*** Opening of Information ***
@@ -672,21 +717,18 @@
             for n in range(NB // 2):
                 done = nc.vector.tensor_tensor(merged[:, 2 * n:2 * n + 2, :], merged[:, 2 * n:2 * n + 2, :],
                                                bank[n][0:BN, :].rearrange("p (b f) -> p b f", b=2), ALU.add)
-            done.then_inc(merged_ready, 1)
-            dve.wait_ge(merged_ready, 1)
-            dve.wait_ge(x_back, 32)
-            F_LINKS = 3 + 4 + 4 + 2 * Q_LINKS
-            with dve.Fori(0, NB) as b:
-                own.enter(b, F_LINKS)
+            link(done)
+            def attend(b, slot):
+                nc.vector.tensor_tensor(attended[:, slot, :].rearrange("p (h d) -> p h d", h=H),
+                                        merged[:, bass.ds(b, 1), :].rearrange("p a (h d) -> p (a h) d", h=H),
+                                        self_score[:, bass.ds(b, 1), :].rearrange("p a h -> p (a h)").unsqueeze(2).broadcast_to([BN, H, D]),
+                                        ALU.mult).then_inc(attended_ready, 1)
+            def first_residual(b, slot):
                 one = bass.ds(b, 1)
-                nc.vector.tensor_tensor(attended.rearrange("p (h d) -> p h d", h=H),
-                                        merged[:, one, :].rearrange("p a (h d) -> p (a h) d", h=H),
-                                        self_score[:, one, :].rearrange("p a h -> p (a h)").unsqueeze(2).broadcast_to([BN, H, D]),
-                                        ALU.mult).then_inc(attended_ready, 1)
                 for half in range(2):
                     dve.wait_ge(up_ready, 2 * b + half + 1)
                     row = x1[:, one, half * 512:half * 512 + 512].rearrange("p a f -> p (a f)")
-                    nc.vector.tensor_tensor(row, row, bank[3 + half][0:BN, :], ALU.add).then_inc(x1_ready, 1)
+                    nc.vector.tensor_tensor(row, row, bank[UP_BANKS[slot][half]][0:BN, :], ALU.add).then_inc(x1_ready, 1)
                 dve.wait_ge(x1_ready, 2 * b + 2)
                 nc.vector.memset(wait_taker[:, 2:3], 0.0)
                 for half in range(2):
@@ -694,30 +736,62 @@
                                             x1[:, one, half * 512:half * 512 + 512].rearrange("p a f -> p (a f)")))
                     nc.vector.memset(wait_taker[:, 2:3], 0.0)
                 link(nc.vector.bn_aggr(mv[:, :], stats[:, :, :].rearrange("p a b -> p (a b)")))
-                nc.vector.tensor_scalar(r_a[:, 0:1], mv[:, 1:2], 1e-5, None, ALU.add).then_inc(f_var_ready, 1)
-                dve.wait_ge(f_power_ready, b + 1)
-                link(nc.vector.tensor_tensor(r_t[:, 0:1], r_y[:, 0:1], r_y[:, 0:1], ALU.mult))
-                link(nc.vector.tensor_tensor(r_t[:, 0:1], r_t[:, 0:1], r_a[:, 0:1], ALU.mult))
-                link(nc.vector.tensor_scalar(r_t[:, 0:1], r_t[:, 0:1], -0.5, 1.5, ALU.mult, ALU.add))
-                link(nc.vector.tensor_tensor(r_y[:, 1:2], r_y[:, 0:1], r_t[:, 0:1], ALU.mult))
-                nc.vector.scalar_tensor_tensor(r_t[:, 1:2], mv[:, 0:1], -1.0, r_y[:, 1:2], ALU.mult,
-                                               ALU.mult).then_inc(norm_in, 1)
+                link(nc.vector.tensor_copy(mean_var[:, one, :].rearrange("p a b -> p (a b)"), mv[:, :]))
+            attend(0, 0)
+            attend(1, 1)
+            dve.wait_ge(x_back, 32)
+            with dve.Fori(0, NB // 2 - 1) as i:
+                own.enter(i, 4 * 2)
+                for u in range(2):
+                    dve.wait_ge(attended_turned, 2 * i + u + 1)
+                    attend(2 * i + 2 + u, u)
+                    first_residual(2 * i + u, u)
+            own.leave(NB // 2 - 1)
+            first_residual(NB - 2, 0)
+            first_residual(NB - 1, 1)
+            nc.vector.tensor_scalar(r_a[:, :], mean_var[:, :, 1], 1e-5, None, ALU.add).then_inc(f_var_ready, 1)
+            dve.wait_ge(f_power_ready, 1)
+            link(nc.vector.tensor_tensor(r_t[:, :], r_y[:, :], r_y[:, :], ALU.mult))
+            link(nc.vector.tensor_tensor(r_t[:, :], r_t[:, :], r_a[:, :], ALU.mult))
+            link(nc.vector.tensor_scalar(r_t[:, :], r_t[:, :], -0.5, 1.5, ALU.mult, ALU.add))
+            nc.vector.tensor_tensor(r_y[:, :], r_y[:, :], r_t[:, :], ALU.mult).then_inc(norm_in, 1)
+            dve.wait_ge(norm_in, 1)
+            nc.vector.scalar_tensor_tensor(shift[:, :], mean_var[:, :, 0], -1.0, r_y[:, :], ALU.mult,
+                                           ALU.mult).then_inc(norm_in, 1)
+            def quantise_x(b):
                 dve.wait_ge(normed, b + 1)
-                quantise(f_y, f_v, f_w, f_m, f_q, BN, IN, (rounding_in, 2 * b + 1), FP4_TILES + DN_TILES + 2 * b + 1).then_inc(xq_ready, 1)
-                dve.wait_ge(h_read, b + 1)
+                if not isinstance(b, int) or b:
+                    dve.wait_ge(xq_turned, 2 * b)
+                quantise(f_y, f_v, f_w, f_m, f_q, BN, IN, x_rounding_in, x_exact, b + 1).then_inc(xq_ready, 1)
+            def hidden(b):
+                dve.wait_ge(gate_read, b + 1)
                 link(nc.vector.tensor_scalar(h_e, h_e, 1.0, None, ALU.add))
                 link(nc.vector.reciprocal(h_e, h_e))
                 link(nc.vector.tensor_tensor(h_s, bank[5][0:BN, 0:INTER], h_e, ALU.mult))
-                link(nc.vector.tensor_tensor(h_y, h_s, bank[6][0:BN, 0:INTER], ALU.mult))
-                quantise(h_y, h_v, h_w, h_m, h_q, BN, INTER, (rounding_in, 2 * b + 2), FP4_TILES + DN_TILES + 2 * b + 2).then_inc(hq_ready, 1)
*** Close of Information ***
*** Opening of Information ***
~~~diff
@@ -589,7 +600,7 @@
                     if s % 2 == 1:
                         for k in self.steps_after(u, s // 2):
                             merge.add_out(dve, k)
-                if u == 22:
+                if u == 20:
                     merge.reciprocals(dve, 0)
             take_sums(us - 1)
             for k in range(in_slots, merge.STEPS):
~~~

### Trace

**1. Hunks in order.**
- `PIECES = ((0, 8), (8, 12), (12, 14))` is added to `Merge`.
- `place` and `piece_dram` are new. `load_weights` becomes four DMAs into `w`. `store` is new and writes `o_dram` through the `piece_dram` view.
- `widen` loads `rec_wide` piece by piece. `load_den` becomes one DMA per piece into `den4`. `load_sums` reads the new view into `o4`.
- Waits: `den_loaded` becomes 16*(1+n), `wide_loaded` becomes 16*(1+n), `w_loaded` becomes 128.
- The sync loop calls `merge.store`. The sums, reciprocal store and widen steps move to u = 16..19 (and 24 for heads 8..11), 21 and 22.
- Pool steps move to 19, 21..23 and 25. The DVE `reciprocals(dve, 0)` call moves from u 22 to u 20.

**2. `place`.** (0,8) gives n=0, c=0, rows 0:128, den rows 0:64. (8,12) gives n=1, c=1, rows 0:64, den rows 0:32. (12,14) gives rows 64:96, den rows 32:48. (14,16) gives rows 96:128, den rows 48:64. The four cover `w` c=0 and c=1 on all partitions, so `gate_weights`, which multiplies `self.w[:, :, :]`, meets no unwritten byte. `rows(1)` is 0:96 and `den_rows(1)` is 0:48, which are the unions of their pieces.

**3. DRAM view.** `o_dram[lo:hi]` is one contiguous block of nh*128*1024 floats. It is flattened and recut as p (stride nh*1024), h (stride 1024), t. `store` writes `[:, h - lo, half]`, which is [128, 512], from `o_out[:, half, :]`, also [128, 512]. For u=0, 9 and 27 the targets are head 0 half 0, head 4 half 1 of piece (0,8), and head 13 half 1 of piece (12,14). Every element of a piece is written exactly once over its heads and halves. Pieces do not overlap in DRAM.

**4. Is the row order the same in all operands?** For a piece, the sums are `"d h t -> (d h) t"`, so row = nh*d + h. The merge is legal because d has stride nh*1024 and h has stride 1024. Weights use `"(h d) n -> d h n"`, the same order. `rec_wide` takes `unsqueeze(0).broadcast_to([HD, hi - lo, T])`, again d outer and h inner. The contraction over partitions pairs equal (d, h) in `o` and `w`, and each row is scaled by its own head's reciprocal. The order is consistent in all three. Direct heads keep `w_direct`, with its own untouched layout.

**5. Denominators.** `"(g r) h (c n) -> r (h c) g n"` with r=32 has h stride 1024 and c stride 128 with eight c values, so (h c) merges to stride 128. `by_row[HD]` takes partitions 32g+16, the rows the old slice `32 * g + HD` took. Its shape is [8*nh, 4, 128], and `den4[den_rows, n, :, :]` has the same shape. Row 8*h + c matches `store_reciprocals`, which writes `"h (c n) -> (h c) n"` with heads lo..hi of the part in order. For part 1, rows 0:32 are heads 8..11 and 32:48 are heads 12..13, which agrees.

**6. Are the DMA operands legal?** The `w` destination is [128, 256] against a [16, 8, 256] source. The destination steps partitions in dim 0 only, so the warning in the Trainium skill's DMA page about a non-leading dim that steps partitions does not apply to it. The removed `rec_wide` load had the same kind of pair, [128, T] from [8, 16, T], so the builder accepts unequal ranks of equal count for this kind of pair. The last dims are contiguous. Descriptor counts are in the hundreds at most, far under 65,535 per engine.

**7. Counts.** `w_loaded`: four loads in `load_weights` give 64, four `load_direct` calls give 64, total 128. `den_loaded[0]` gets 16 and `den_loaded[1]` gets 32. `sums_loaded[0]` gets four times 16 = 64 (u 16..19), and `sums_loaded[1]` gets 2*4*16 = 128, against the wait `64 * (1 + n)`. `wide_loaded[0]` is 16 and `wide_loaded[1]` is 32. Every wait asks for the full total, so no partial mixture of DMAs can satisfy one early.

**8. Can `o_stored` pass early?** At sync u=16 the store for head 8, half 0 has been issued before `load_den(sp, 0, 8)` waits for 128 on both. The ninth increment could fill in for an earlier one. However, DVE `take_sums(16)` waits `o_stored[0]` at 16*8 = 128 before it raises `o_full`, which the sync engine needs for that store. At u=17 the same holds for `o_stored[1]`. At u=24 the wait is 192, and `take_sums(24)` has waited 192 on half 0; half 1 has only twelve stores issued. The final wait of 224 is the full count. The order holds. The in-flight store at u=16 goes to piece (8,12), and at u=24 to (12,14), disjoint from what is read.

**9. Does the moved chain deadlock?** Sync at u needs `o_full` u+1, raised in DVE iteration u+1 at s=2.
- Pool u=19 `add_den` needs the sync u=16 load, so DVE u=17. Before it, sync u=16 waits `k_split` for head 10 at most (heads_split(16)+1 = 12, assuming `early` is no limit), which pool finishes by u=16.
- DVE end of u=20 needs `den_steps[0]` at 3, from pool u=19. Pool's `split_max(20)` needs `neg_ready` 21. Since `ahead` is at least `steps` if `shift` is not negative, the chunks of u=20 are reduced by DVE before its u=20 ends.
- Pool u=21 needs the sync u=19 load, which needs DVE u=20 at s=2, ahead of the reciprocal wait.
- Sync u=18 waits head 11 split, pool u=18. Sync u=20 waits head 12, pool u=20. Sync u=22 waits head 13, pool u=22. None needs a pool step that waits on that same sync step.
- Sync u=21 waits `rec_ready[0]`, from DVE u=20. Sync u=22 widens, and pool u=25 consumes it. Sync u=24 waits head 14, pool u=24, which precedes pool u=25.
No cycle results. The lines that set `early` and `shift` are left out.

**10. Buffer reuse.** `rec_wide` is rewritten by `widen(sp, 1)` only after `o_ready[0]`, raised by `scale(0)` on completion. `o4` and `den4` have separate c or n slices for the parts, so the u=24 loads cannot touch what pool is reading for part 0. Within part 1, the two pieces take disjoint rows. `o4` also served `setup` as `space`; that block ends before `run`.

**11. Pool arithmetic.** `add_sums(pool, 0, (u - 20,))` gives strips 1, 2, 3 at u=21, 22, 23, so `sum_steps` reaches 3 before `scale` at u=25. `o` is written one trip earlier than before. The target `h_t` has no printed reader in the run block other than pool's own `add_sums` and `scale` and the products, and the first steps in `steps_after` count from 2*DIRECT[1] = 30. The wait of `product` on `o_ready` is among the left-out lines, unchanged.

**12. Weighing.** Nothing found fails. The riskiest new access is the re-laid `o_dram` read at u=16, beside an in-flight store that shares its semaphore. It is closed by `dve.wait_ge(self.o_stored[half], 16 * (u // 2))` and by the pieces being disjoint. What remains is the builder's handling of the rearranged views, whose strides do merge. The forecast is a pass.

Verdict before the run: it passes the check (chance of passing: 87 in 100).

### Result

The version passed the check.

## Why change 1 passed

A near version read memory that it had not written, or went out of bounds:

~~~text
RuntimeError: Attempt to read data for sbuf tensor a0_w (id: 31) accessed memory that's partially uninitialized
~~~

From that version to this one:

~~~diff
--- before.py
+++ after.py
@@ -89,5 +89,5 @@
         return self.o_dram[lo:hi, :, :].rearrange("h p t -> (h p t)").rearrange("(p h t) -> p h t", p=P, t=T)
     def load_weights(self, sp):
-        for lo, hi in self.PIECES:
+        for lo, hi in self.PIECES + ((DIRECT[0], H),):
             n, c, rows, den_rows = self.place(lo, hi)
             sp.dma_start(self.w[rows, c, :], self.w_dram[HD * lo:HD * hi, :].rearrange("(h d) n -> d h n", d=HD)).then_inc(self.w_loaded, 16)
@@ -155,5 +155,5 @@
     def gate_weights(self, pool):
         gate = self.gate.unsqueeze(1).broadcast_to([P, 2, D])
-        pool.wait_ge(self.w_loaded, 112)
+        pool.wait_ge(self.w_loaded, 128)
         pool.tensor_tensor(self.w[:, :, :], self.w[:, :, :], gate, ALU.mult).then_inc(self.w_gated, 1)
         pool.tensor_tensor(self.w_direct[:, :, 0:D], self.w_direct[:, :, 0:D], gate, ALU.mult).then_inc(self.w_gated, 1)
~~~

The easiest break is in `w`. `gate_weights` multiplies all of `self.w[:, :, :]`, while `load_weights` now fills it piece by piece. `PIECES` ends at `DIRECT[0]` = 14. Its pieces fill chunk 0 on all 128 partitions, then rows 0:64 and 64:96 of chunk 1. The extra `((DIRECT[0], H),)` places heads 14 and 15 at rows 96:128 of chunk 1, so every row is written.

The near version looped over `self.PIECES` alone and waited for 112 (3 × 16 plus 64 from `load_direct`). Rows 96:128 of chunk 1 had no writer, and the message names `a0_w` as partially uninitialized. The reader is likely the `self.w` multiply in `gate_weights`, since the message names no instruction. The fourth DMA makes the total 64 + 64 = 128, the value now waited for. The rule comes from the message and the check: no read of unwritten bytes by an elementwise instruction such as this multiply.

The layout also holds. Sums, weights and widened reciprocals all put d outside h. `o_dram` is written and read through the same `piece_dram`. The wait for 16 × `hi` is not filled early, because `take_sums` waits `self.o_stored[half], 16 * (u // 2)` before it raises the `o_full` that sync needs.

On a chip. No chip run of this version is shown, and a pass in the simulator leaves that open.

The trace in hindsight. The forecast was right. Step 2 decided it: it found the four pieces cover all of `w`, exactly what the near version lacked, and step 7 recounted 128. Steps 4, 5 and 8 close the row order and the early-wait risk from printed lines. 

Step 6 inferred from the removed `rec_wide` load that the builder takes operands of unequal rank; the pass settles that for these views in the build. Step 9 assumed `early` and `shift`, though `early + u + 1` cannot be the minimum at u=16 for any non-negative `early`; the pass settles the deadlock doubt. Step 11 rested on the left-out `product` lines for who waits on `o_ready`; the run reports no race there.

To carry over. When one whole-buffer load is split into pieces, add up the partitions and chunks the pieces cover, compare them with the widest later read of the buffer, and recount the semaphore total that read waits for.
*** Close of Information ***
| What is needed |
Determine how many of the lines above hold the word "raised", and output that number by itself.

| Response below |
2